October 31, 2021

OncoHost’s Algorithms Predict Cancer Patients Response To Treatments

Original source here.

Why do cancer treatments help some patients but not others? Convinced that genetics alone could not answer this question, Professor Yuval Shaked at the Technion–Israel Institute of Technology demonstrated that although cancer therapies effectively destroy tumor cells, they also induce a range of unintended effects in healthy tissue, many of which paradoxically promote tumor aggressiveness. This is also known as the “Host Response” to cancer therapy.
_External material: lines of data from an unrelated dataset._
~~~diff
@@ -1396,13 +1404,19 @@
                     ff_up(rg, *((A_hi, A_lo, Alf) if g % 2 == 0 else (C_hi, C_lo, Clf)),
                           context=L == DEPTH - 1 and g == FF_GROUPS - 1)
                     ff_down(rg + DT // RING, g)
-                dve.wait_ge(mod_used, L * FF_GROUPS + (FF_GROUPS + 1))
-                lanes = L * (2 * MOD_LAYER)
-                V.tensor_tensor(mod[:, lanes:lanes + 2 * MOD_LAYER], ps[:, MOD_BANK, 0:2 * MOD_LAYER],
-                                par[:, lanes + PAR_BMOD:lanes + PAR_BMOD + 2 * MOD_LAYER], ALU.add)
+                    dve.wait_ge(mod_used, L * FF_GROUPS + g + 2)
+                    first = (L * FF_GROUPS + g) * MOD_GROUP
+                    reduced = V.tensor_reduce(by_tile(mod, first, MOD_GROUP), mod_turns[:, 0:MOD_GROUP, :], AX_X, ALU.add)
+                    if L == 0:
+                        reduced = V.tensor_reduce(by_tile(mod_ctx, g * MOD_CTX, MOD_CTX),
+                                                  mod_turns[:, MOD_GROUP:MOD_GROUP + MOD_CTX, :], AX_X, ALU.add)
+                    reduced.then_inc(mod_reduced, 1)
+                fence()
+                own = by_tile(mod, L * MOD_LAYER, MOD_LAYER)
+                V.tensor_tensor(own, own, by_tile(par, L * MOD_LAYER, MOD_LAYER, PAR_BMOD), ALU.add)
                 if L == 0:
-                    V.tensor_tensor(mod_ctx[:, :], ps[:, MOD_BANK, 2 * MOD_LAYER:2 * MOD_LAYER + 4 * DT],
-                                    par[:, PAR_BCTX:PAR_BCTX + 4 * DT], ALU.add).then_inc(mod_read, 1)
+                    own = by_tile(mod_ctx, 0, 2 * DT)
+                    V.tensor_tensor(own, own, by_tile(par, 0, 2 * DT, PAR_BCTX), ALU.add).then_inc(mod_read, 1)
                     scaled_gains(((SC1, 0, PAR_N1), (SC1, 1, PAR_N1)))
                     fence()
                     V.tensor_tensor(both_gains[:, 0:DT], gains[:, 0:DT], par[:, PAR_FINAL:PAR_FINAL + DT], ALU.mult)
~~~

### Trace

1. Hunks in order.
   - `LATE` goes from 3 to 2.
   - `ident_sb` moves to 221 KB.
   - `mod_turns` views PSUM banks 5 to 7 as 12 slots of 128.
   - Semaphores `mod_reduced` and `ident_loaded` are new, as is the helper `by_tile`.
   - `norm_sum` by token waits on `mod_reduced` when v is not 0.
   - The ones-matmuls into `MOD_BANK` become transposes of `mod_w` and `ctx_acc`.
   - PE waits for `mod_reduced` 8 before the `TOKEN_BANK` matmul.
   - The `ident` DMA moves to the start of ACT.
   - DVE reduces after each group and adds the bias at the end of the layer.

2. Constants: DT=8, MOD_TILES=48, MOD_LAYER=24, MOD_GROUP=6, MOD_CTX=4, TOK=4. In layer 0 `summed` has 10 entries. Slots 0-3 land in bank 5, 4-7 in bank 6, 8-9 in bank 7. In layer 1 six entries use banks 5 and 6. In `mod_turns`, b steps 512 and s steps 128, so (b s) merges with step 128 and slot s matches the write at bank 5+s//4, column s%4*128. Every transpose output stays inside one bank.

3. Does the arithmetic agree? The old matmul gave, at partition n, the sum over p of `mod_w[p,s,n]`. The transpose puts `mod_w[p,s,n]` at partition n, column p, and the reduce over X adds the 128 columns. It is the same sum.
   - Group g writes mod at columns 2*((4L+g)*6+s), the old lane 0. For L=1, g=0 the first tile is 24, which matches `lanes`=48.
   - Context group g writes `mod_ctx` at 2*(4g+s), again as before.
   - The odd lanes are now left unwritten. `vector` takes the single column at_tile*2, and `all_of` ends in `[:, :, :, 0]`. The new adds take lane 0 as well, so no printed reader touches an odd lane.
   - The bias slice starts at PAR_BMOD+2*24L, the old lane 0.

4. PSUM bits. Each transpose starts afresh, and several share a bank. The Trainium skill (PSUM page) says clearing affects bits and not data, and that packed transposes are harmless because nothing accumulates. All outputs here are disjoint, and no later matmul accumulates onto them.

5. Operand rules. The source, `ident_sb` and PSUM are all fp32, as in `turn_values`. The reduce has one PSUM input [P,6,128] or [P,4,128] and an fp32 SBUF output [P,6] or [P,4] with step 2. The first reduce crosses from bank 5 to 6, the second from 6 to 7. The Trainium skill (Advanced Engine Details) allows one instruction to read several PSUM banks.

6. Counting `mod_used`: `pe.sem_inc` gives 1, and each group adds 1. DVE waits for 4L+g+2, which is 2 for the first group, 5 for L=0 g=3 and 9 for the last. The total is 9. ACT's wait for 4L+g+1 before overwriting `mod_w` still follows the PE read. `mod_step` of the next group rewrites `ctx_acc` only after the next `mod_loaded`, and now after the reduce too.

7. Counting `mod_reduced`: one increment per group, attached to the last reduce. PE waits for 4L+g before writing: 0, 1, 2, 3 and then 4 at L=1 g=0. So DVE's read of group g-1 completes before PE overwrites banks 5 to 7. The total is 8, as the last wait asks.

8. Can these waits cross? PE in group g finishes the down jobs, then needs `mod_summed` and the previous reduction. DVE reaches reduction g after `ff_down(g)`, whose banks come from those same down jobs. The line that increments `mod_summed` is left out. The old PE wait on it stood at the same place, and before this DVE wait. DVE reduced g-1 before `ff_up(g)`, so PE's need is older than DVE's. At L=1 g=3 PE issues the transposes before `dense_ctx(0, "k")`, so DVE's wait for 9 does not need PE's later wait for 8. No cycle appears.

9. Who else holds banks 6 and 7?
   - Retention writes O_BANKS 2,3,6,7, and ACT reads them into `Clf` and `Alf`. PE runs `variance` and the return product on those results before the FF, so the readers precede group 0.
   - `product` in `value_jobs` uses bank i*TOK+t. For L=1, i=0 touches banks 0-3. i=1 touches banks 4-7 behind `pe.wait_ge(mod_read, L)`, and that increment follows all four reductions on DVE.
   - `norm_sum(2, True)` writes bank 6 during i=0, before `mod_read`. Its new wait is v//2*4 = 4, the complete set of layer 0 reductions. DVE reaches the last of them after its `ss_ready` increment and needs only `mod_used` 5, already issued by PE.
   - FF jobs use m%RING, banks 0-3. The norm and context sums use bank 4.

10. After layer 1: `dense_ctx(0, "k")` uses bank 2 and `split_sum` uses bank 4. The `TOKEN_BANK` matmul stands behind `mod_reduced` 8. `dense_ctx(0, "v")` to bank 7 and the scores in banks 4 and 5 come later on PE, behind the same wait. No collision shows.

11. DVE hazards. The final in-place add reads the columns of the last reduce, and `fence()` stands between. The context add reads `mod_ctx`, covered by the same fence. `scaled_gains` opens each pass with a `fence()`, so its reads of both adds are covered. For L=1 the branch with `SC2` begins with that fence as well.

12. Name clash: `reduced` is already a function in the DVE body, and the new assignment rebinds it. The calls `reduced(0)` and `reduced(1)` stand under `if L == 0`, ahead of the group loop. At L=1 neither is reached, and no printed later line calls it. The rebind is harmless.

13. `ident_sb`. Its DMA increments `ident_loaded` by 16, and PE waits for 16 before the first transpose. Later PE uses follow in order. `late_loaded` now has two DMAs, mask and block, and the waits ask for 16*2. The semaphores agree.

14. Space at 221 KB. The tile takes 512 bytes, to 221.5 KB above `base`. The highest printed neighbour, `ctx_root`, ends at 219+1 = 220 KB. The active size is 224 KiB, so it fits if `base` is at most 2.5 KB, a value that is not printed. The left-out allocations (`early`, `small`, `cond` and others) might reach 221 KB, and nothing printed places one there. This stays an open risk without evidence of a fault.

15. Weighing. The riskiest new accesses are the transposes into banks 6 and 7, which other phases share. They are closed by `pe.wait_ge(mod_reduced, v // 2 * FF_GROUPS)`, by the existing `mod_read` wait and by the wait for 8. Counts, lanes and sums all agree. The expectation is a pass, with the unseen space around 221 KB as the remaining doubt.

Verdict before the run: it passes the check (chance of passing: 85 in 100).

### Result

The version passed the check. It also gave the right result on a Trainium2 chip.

Shaked’s research led to the founding of OncoHost in 2017, a clinical stage precision oncology company developing the first of its kind Host Response Profiling platform for predicting responsiveness to cancer therapies. It recently won the 2021 Frost and Sullivan Best Practices Technology Innovation Leadership Award in the AI-based precision oncology category.

“Utilizing OncoHost’s proprietary bioinformatics, signal processing, and machine learning-based algorithms, their platform scans 7,000 proteins in the patient’s plasma to identify proteomic patterns that indicate the expected patient outcome, a feat that none of its competitors can perform,” says the Frost & Sullivan citation.

“For immunotherapy, the most important treatment modality we have today, the response rate on average across all cancer types is about 20%,” says Dr. Ofer Sharon, OncoHost CEO. “With all the promise of immunotherapy, if you have ten patients waiting in your waiting room with advanced cancer, only two will be alive in two years,” he adds.

OncoHost has started testing its precision medicine technology with patients diagnosed with advanced stages of melanoma or non-small cell lung cancer (NSCLC) and receiving immunotherapy, in the U.S., U.K., Europe, and Israel. According to Dr. Sharon, after going through a Laboratory Developed Test process, OncoHost’s product will be launched commercially in the U.S. in the 2nd or 3rd quarter of next year, first for lung cancer, and then for melanoma.

The proteomic profile resulting from OncoHost’s analysis is highly predictive of individual patient outcome, enabling personalized treatment planning. It also helps in identifying potential drug targets, advancing the development of novel therapeutic strategies. The data scientists and system biologists at OncoHost train their algorithms “on a cohort of patients with known outcomes and validate the ability of the algorithm to do what we expect it to do,” says Dr. Sharon. In this iterative machine learning process, OncoHost also uses retrospective data from previously collected plasma samples of cancer patients.

“As we saw with Covid-19,” says Dr. Sharon, “the host plays a critical role in the prognosis of the patients.” Understanding better the uniqueness of our bodies, analyzing our unique set of proteins—and other data sets describing our specific biological processes—could lead to more successful applications of existing treatments or to the development of new ones, for cancer and for other diseases.